Now, on to the second question — why the delay. Well, it turns out that ZCML makes life a bit more difficult when packaging your code. Linux wasn’t a problem — you just use distutils and specify a recursive-include in the MANIFEST.in. Windows is a different story — we’re using py2exe, which means there are two problems: first, py2exe ignores the MANIFEST.in when finding modules to include. This makes a certain perverse sense, but it still bites you in the ass. After hacking up a script to include the ZCML along side the Python byte-code, though, you [I] realize something — the byte code is in a ZIP file, and your code doesn’t traverse into ZIP files (ala PEP 302 ) to retrieve the ZCML resources properly. Additionally, even though you can set up a dummy tree along side library.zip containing the ZCML, the Python pathing makes things, well, ugly. Really ugly. Sigh.

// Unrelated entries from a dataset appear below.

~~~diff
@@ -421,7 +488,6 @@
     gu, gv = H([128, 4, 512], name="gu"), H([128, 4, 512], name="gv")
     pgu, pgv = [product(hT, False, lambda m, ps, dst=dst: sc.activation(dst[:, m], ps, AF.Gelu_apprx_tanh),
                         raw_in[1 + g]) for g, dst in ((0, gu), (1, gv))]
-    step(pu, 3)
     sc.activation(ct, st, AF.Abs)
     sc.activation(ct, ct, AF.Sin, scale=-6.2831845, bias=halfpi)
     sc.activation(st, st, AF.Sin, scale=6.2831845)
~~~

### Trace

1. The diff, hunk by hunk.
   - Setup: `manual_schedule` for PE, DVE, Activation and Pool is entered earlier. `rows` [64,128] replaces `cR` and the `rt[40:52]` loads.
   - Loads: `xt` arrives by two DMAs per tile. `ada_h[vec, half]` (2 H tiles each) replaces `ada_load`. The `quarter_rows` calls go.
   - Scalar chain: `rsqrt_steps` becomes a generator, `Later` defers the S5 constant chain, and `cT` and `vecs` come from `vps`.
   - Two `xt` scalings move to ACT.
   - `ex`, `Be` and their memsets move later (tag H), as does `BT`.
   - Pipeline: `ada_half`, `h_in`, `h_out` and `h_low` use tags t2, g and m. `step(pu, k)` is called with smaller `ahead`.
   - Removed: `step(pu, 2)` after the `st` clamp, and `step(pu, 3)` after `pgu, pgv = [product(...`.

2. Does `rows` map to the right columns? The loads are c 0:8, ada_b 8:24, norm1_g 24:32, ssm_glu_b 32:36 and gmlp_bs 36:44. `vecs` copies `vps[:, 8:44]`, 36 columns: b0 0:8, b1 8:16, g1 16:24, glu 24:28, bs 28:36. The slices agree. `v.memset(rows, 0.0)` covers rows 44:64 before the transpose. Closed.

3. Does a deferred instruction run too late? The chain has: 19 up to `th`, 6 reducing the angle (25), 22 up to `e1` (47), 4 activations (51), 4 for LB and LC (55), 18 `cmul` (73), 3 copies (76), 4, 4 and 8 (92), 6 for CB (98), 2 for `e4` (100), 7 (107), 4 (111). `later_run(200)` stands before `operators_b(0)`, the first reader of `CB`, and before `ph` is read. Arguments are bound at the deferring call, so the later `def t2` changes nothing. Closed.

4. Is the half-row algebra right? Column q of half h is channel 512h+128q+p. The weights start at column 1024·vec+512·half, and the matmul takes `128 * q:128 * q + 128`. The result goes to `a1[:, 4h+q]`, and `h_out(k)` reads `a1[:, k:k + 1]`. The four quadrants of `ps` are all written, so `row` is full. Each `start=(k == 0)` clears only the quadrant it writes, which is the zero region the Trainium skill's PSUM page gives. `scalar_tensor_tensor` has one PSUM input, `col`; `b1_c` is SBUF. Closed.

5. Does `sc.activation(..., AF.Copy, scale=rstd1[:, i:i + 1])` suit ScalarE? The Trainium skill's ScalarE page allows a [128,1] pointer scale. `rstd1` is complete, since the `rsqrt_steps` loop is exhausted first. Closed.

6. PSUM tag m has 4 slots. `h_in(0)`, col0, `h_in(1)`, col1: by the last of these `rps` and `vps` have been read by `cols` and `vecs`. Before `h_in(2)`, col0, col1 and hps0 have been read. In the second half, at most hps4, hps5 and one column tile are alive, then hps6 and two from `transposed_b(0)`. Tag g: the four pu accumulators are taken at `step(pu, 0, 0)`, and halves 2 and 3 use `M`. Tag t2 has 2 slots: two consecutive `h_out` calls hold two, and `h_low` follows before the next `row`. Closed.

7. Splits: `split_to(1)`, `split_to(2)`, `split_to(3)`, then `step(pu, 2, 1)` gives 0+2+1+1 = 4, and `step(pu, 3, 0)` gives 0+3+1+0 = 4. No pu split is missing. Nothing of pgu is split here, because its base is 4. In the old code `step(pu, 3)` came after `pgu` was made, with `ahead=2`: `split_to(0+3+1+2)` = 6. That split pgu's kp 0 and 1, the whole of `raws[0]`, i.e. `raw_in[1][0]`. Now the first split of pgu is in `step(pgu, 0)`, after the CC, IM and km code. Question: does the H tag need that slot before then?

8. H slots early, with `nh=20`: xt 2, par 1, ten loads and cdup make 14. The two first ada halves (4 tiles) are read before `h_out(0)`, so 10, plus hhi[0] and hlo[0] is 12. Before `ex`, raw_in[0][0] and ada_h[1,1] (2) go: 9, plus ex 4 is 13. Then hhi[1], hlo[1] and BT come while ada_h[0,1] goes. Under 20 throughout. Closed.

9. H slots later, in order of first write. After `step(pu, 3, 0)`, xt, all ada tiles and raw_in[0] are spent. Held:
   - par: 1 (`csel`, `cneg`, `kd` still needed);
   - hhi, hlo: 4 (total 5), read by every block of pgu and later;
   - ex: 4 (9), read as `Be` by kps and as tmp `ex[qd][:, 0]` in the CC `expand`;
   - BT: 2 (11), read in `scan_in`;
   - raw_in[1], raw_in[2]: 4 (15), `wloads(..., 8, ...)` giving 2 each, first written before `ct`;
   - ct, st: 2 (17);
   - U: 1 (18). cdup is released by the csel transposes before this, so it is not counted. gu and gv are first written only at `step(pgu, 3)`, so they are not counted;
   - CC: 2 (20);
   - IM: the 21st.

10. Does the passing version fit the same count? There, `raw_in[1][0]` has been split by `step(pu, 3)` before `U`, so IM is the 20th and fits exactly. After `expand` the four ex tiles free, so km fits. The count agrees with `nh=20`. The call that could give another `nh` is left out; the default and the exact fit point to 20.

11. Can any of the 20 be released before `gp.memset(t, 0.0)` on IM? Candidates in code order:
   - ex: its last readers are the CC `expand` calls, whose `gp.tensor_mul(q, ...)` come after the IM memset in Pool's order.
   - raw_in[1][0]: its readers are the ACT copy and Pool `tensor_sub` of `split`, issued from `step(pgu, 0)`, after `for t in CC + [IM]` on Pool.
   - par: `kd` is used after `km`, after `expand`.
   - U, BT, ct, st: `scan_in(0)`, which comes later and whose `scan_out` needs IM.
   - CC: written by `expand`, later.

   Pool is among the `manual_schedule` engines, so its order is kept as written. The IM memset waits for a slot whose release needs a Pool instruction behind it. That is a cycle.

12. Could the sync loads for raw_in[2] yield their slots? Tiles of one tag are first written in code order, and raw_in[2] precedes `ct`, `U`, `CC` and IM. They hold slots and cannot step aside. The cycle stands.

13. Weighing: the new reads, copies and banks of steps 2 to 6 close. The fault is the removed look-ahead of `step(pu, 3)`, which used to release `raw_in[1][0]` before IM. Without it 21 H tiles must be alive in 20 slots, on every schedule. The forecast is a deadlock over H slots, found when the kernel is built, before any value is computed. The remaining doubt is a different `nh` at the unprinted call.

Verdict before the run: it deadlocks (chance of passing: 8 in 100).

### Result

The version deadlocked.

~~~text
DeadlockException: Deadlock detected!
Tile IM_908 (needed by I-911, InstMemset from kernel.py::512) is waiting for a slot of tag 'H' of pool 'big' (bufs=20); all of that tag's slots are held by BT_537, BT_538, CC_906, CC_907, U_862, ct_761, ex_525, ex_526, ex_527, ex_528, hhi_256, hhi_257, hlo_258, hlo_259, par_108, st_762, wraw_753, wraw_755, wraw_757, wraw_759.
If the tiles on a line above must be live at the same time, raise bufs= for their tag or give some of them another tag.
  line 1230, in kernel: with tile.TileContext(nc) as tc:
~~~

So ccPublisher 2 Developer Preview is slightly delayed on Windows while we make some retrofits to the code. The solution I’ve decided on is Python Eggs . Eggs let you package your Python code, make explicit declarations about dependencies and (most importantly for this situation) access non-code resources stored in the package.

So interestly, PJE appears to have the ability to spark concern as well as solve weird edge-case problems.